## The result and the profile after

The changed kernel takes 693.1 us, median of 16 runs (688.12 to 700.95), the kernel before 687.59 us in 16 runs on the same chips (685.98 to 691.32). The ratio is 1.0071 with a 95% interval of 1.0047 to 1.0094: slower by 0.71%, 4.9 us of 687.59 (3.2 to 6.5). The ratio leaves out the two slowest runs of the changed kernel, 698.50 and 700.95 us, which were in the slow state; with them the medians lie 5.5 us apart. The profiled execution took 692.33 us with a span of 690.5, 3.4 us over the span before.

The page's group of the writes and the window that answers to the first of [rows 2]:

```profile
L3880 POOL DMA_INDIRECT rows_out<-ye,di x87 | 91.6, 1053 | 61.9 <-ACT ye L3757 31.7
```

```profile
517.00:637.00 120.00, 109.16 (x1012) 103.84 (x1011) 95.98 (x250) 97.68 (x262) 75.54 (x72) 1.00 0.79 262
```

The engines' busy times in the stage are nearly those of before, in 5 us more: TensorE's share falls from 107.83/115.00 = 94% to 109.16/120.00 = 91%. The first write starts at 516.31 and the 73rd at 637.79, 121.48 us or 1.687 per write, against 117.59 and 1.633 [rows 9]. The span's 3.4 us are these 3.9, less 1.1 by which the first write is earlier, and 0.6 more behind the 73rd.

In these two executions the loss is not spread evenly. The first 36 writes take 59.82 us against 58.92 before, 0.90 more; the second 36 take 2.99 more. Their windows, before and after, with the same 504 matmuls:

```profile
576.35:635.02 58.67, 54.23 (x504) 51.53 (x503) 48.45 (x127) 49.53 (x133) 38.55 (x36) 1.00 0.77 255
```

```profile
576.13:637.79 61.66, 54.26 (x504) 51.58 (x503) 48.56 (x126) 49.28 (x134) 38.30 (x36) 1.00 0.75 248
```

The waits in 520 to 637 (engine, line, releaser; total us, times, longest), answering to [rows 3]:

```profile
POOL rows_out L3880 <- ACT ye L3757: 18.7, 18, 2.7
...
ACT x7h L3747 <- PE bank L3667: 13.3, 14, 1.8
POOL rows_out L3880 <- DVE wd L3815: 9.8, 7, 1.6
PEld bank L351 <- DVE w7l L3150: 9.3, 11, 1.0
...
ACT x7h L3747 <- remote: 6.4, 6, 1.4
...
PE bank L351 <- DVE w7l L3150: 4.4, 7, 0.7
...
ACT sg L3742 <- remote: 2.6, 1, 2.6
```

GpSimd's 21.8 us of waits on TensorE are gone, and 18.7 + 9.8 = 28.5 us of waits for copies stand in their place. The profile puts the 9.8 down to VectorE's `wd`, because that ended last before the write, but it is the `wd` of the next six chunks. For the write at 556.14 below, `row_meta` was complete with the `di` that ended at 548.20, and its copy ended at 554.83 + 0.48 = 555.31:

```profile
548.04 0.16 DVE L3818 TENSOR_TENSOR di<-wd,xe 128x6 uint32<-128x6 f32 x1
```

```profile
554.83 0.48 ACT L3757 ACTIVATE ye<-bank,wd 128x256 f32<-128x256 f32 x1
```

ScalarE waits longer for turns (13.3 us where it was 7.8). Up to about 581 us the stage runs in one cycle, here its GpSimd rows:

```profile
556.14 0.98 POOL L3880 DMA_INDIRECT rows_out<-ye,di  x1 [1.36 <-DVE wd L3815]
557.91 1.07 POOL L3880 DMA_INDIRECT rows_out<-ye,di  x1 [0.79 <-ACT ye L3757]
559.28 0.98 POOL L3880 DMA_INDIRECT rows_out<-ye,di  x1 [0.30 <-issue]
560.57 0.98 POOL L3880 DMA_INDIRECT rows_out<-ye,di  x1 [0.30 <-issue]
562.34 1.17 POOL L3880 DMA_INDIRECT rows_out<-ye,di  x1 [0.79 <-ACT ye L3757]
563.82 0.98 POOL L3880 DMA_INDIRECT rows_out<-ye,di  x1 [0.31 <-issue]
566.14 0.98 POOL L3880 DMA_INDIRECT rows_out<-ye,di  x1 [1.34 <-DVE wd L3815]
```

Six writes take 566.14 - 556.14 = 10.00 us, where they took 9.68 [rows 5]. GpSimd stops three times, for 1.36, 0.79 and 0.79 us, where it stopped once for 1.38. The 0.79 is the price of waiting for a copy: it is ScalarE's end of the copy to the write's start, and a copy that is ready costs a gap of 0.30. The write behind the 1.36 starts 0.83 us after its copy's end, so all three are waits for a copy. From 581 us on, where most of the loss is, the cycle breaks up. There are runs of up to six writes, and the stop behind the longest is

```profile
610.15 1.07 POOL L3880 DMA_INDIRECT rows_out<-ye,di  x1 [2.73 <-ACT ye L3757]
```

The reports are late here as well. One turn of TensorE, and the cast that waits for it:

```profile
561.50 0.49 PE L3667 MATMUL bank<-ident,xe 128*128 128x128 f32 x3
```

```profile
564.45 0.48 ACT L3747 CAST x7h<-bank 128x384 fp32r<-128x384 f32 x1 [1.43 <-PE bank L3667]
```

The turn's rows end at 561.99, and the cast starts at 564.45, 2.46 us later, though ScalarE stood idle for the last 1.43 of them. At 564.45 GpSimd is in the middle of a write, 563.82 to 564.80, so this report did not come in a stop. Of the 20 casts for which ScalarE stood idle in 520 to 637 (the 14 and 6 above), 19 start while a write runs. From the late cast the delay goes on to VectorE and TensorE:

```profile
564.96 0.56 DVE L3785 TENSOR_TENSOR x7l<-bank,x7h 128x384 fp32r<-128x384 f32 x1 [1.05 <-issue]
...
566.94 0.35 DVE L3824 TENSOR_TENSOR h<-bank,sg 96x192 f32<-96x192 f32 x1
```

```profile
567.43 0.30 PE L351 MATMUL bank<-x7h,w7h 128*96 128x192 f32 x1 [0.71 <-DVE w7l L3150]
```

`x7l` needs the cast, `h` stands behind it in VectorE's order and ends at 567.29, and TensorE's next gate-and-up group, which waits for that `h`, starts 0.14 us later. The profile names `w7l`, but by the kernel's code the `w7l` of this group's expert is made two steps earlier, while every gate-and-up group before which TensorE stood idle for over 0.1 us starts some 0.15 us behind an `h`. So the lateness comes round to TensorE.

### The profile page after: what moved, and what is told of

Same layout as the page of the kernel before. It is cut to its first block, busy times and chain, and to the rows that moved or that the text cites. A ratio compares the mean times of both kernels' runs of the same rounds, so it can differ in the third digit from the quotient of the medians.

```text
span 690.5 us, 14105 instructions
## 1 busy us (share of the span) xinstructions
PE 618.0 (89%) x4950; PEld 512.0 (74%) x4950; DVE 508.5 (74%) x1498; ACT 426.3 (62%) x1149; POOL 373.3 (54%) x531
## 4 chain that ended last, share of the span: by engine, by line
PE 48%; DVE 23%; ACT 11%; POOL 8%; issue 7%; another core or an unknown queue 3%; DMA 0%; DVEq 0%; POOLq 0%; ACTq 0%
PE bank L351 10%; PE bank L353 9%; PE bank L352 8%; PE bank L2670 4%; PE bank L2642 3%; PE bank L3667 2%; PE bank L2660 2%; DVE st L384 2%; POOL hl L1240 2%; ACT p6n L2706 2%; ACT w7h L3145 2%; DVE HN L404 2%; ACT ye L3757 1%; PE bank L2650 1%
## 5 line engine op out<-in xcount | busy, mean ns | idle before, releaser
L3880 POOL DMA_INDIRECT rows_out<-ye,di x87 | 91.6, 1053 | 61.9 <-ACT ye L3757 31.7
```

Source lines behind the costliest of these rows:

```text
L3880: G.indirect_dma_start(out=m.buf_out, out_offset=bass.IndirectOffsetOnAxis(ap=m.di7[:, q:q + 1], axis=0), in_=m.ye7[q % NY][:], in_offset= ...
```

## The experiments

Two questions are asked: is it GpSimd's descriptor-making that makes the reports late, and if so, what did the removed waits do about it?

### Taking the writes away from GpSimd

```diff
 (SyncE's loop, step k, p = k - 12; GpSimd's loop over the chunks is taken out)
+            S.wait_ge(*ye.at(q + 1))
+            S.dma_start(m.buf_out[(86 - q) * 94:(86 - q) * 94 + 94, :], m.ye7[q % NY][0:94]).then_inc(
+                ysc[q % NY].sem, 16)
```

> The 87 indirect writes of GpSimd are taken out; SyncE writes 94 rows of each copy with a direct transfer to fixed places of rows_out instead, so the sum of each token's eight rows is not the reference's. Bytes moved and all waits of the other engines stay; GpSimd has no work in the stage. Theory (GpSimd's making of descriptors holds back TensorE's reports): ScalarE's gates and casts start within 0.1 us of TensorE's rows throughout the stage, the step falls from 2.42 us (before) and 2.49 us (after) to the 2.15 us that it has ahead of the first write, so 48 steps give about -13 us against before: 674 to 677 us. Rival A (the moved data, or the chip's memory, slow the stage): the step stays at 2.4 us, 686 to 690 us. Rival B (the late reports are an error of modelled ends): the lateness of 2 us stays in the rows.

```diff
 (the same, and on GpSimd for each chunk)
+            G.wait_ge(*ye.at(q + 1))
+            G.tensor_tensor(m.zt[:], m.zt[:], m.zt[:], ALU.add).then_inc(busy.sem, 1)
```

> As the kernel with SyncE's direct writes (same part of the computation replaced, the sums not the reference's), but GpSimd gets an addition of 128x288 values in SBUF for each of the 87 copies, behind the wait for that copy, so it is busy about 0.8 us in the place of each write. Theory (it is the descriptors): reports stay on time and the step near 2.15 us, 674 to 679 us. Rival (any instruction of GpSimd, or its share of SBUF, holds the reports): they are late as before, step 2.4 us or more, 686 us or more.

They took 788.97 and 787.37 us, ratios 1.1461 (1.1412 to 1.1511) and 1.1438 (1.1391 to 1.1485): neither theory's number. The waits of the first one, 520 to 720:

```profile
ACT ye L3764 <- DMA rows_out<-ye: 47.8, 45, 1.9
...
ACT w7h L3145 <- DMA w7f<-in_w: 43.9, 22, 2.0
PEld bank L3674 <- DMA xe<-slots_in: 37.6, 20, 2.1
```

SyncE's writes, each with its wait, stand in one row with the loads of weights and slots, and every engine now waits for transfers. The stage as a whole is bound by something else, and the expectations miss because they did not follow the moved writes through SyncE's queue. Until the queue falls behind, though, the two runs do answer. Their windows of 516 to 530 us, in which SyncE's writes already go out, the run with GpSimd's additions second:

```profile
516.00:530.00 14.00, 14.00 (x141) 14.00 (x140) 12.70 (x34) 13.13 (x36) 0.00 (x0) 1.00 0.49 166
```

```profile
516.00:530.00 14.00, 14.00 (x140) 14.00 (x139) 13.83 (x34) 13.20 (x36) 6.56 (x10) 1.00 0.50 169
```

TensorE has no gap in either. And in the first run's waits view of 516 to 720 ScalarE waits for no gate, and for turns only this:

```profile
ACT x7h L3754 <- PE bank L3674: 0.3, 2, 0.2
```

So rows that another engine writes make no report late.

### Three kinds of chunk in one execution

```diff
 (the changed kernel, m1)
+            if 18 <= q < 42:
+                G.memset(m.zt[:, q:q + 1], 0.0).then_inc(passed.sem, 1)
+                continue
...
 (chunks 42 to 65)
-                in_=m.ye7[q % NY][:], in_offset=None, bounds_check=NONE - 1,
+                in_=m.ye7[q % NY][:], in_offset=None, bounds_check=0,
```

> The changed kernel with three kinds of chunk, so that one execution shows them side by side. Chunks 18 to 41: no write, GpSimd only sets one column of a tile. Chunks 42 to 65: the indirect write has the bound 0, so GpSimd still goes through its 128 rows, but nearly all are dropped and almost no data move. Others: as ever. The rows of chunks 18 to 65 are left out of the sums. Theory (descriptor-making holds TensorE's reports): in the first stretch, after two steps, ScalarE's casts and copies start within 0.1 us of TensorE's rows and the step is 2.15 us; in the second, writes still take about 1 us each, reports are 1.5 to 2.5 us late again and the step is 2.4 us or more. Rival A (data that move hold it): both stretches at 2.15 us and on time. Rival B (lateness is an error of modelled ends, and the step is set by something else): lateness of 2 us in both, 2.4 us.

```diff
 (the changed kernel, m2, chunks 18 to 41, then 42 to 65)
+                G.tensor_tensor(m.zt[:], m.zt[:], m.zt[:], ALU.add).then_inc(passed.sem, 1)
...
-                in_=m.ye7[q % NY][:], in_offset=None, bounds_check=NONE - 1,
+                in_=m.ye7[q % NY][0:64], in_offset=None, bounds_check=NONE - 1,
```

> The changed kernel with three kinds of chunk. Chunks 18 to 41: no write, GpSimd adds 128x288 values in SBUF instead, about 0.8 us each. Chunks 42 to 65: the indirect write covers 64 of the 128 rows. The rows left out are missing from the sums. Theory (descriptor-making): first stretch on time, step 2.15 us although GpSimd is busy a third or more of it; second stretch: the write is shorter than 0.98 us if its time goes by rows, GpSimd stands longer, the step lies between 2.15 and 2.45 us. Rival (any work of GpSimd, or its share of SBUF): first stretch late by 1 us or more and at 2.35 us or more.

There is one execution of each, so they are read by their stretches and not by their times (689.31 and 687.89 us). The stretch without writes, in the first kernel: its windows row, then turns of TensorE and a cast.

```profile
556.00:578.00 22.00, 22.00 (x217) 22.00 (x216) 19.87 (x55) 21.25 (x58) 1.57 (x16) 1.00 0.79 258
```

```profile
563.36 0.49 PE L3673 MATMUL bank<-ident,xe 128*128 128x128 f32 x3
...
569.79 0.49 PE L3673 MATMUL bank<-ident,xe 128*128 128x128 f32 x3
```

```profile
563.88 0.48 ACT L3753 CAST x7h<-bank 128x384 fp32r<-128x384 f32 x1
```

——

Look over the records above, and wherever a line contains the string "PEld", copy that line.

* _EXERCISE SOLUTION_:
PEld bank L351 <- DVE w7l L3150: 9.3, 11, 1.0
PE 618.0 (89%) x4950; PEld 512.0 (74%) x4950; DVE 508.5 (74%) x1498; ACT 426.3 (62%) x1149; POOL 373.3 (54%) x531
PEld bank L3674 <- DMA xe<-slots_in: 37.6, 20, 2.1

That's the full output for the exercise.